Mental Model
A single database server is a ticking time bomb. Replication is the act of maintaining identical clones of your database so that if the primary dies, a clone can seamlessly take over.
Once your application hits production, High Availability (HA) becomes paramount. If your database goes down, your entire business stops making money.
1. The Binary Log (Binlog)
While the Redo Log (discussed in the previous module) is used internally by InnoDB for crash recovery, the Binary Log (Binlog) is used by MySQL at the server level to record all data-modifying queries.
The Binlog is the foundation of replication. There are two main formats:
- Statement-Based: Logs the exact SQL query (e.g.,
DELETE FROM users WHERE age > 99). - Row-Based: Logs the actual row data that changed. This is much safer and the modern default, as statement-based logging can cause inconsistencies with non-deterministic functions like
NOW().
2. How Master-Slave (Primary-Replica) Replication Works
- The Primary node writes changes to its local Binlog.
- The Replica node runs an I/O Thread that connects to the Primary, reads the Binlog, and copies it to a local Relay Log.
- The Replica runs a SQL Thread that constantly reads the Relay Log and applies the changes to its own database.
By directing all INSERT/UPDATE queries to the Primary and routing SELECT queries to multiple Replicas, you can horizontally scale your read capacity.
3. Asynchronous vs Semi-Synchronous
Asynchronous Replication (Default): The Primary executes the transaction, writes to the Binlog, and immediately returns "Success" to the client.
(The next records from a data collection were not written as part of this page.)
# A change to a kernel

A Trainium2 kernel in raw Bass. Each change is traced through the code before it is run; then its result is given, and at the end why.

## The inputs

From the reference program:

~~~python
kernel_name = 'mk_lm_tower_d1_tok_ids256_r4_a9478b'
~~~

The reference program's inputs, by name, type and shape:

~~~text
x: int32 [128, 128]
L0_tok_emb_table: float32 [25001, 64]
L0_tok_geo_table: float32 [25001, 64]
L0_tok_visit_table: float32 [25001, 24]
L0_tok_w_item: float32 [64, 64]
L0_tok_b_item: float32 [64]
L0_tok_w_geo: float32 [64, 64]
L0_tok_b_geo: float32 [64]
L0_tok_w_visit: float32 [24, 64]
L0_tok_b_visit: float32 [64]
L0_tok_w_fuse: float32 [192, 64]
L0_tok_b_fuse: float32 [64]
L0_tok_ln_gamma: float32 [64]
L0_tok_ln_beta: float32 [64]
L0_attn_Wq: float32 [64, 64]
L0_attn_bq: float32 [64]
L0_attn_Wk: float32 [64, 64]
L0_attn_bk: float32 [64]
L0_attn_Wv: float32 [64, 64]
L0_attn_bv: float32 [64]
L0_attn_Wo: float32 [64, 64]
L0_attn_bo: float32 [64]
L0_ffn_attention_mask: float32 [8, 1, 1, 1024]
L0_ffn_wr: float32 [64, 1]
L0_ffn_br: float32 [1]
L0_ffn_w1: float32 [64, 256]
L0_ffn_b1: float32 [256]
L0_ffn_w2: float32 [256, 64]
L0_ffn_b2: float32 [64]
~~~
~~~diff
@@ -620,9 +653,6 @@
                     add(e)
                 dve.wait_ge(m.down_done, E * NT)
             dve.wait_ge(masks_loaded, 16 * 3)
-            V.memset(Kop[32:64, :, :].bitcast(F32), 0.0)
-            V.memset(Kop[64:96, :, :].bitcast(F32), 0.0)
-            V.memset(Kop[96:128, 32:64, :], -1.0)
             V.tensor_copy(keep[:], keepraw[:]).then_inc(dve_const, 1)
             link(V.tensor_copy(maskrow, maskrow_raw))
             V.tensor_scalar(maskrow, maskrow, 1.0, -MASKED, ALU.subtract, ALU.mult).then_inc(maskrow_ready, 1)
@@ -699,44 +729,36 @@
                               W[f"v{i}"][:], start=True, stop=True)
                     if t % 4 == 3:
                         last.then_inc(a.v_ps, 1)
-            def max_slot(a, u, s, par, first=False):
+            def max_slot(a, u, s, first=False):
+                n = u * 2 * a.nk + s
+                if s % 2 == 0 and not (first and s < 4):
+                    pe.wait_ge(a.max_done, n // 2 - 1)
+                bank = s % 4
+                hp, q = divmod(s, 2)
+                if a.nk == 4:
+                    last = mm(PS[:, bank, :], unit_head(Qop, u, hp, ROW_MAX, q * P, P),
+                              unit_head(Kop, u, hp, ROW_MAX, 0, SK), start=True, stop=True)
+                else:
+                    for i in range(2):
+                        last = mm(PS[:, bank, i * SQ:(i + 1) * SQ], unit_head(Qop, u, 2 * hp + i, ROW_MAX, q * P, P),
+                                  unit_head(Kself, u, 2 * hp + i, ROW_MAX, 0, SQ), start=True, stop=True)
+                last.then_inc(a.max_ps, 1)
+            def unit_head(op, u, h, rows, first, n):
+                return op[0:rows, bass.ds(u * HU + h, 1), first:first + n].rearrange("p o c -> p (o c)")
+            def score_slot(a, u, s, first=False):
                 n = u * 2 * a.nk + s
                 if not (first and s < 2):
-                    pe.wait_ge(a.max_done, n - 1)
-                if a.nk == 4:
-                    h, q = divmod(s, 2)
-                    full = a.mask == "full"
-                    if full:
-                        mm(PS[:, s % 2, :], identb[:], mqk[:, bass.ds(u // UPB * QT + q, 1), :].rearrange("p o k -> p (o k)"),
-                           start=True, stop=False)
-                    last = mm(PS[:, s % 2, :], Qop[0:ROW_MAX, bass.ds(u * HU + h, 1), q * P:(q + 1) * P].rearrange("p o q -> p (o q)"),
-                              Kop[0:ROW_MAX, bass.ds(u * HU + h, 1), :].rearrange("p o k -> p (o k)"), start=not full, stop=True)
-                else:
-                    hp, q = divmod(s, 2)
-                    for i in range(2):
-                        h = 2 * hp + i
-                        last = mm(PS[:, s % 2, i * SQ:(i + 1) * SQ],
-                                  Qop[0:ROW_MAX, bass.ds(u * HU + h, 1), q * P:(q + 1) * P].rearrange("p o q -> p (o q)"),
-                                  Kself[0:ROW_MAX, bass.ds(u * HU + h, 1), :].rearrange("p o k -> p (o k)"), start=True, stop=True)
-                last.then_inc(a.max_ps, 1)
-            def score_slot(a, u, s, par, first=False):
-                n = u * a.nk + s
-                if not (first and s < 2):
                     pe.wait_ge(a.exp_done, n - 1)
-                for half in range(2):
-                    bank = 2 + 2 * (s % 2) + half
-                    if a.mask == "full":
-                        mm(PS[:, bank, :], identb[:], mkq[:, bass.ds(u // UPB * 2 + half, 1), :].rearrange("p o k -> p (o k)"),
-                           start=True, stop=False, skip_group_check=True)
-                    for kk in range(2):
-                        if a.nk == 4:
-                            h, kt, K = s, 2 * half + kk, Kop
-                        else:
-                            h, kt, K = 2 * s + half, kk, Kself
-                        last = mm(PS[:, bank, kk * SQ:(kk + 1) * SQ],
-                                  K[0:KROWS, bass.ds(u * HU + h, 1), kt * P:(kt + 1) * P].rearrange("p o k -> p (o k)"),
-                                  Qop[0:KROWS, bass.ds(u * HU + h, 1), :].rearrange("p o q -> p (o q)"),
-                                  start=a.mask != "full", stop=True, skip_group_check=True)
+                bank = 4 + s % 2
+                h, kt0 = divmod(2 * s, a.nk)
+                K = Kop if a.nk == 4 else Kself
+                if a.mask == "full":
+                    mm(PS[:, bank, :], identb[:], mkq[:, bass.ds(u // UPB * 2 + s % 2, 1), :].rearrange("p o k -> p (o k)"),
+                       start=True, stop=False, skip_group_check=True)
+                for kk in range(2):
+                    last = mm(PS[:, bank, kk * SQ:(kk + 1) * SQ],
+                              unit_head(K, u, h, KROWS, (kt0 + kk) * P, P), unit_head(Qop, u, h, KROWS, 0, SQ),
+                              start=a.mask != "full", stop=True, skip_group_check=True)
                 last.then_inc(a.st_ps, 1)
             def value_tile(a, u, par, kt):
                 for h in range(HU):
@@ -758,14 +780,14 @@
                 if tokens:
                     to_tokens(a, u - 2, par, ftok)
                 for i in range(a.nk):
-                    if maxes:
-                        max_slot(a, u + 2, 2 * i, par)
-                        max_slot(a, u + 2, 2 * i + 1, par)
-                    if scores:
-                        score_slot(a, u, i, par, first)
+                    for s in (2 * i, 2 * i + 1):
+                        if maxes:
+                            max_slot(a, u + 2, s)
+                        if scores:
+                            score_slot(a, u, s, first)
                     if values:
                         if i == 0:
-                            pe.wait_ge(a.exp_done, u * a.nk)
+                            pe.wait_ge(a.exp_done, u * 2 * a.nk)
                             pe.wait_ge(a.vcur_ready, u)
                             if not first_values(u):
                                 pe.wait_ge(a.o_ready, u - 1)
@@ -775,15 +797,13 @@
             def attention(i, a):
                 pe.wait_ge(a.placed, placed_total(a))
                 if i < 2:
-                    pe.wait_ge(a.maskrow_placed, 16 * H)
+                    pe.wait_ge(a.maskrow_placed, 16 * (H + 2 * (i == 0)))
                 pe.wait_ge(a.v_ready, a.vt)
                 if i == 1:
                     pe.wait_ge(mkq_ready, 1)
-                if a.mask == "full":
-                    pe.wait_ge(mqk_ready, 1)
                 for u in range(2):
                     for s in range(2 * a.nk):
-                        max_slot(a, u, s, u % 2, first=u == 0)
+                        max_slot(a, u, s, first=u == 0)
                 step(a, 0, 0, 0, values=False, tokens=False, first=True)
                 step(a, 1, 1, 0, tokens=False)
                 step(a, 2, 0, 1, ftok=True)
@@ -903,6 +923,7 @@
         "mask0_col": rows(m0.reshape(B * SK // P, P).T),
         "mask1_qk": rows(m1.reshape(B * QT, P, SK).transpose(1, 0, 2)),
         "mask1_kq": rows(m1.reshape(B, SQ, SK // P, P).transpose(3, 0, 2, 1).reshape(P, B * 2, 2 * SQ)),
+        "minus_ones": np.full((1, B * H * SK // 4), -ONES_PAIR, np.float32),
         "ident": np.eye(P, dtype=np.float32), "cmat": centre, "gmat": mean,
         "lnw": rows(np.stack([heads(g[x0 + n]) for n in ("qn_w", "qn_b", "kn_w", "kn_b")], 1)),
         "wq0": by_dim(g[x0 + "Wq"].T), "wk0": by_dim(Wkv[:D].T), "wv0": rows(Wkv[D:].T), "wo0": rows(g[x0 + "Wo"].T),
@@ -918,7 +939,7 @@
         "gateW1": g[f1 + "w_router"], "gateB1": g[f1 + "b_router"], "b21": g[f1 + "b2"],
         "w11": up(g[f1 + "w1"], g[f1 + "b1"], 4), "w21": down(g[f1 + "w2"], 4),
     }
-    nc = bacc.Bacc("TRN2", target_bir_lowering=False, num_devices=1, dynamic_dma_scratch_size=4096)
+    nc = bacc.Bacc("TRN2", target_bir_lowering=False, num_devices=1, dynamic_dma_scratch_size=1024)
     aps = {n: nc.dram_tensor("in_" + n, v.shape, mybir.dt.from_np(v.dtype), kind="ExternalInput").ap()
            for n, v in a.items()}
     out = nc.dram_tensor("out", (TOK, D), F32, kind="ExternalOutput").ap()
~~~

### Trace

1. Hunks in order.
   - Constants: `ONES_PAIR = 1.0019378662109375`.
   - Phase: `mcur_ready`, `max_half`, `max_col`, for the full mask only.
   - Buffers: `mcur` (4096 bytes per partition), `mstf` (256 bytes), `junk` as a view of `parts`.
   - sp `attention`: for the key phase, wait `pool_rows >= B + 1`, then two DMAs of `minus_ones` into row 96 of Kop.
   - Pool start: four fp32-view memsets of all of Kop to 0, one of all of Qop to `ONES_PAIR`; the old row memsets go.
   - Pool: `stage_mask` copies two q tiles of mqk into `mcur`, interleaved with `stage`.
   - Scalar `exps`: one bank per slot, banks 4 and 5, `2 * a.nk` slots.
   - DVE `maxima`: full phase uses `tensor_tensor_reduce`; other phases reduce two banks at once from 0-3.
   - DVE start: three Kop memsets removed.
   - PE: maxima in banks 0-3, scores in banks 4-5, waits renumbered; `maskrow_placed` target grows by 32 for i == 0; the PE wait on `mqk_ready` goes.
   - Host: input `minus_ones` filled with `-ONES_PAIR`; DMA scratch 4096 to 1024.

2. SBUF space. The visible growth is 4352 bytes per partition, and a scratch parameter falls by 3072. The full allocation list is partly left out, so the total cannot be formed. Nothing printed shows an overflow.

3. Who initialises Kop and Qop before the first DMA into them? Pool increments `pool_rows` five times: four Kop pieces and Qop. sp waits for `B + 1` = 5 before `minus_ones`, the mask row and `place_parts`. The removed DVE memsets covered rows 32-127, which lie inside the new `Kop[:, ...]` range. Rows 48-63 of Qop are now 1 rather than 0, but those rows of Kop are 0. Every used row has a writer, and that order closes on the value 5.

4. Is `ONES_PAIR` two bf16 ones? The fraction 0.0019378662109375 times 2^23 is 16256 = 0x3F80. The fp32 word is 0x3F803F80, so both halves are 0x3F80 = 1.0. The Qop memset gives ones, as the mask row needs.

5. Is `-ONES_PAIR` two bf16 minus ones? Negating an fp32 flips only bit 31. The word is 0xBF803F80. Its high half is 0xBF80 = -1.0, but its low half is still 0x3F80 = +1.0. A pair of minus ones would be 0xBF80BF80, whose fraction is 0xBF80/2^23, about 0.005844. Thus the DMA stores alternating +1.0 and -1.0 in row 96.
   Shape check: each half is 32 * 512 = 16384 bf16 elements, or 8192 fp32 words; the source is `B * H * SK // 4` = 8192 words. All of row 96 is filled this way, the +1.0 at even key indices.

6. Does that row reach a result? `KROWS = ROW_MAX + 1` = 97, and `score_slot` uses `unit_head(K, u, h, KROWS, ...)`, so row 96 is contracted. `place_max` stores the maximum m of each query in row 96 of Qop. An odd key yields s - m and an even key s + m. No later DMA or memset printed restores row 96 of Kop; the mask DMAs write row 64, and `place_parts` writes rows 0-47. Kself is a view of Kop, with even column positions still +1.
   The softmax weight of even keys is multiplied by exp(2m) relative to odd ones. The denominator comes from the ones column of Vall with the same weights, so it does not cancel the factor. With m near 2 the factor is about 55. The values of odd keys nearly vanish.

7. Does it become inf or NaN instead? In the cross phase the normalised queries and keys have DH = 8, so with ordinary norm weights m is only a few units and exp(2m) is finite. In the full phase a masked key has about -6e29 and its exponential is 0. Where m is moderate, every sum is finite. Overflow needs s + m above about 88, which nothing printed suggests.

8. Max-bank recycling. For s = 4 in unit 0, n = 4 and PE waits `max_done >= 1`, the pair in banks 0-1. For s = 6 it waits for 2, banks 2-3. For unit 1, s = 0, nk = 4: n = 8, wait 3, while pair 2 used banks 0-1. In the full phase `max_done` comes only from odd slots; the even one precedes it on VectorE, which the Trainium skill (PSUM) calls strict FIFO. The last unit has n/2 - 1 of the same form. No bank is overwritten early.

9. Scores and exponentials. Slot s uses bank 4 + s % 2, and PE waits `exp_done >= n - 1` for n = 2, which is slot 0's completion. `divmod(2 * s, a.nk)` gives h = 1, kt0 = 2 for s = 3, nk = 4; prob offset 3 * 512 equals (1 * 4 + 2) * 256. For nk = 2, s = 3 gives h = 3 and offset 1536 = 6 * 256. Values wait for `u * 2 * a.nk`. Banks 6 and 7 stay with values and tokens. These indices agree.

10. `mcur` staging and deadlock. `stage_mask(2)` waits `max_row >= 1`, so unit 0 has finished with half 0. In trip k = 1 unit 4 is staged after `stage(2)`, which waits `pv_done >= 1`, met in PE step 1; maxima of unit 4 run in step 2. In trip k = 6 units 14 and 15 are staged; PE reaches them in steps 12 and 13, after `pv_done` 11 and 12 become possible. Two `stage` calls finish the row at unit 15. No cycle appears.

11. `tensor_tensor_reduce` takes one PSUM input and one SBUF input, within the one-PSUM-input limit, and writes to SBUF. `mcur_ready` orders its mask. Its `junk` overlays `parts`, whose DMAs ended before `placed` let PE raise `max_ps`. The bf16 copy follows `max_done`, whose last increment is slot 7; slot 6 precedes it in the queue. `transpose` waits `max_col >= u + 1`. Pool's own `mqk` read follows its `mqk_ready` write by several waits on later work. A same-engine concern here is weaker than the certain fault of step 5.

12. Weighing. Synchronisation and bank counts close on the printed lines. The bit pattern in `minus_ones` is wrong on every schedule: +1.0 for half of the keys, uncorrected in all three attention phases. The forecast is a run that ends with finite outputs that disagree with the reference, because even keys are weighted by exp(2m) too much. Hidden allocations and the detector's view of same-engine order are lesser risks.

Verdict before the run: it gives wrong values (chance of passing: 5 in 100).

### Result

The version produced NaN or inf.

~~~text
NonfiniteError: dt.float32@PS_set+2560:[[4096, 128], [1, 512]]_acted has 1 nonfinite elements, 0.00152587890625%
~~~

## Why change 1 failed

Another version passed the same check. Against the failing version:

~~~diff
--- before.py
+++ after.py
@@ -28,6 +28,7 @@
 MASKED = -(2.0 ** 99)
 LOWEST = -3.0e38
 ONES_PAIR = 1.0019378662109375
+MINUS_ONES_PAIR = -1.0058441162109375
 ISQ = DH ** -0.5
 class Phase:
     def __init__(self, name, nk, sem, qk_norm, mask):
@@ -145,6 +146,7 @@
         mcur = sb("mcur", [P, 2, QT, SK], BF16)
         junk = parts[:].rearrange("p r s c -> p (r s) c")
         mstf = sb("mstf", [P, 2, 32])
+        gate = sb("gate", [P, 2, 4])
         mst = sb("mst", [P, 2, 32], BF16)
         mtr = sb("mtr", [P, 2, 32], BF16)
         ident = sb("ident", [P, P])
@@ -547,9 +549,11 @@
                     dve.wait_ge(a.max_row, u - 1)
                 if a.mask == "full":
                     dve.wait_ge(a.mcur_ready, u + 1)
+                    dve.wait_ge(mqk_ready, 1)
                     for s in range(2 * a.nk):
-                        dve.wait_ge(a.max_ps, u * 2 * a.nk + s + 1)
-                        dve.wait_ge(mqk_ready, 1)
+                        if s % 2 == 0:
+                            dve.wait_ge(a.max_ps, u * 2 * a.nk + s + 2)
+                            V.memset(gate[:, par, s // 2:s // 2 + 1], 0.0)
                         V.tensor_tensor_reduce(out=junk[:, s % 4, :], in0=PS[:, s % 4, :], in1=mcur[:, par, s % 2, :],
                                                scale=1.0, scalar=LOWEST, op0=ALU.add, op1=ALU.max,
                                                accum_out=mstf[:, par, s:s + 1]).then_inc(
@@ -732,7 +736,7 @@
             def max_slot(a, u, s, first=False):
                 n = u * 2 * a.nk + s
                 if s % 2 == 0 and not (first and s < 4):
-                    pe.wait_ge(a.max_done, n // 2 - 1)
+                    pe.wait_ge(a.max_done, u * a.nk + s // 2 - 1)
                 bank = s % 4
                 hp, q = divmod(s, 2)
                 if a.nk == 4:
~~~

It doesn't wait for the Replica. Risk: If the Primary dies a millisecond later, the Replica might not have received the event. Data is lost.
Semi-Synchronous Replication: The Primary executes the transaction, but waits to return "Success" until at least one Replica acknowledges it has received the Binlog event and written it to its Relay Log. Trade-off: Higher latency for writes, but guarantees zero data loss during a failover.
4. Failover and Orchestration
If the Primary dies, how does the system recover? You cannot manually SSH into a server at 3:00 AM. Tools like Orchestrator or MHA (Master High Availability) continuously monitor the topology. If the Primary fails, they:
- Identify the Replica with the most up-to-date Relay Log.
- Promote that Replica to be the new Primary.
- Reconfigure the remaining Replicas to point to the new Primary.
- Update ProxySQL or the application's DNS to route traffic to the new IP.
Practice Question
Scenario: You have a Primary database and a Read Replica. Users are complaining that immediately after they update their profile picture, the page refreshes and shows their old picture. Question: What is this phenomenon called and how do you fix it?
View Answer
This is called **Replication Lag**. Because replication is asynchronous, it takes a few milliseconds (or seconds under heavy load) for the update to reach the Replica. When the page refreshes, the app reads from the lagging Replica. **Fix**: Implement "Read-After-Write Consistency". If a user modifies their own data, route their specific reads to the Primary node for the next few seconds, or use a distributed cache like Redis to serve their updated state instantly.Technical Trade-offs: Architectural Decision
| Strategy | Scalability | Complexity | Operational Cost | Performance |
|---|---|---|---|---|
| Monolithic | Low | Low | Low | Fast (Local) |
| Microservices | Very High | High | High | Slower (Network) |
| Serverless | Infinite | Medium | Variable | Variable (Cold Starts) |
Production Readiness Checklist
Before deploying this architecture to a production environment, ensure the following Staff-level criteria are met:
- High Availability: Have we eliminated single points of failure across all layers?
- Observability: Are we exporting structured JSON logs, custom Prometheus metrics, and OpenTelemetry traces?
- Circuit Breaking: Do all synchronous service-to-service calls have timeouts and fallbacks (e.g., via Resilience4j)?
- Idempotency: Can our APIs handle retries safely without causing duplicate side effects?
- Backpressure: Does the system gracefully degrade or return HTTP 429 when resources are saturated?
Verbal Interview Script
Interviewer: "We want to ensure zero data loss in our payments database if the primary node catches fire. How do we architect this?"
Candidate: "To guarantee zero data loss (RPO = 0), standard asynchronous replication is insufficient. We must enable Semi-Synchronous replication. When a payment transaction commits, the primary node will block and wait until at least one replica confirms it has written the transaction to its relay log. This introduces a slight latency penalty equal to the network round-trip time between the nodes, so the replica should ideally be in the same region but a different Availability Zone (AZ). For automatic recovery, we would pair this with a tool like Orchestrator and ProxySQL to automatically promote the synchronized replica and reroute traffic within seconds."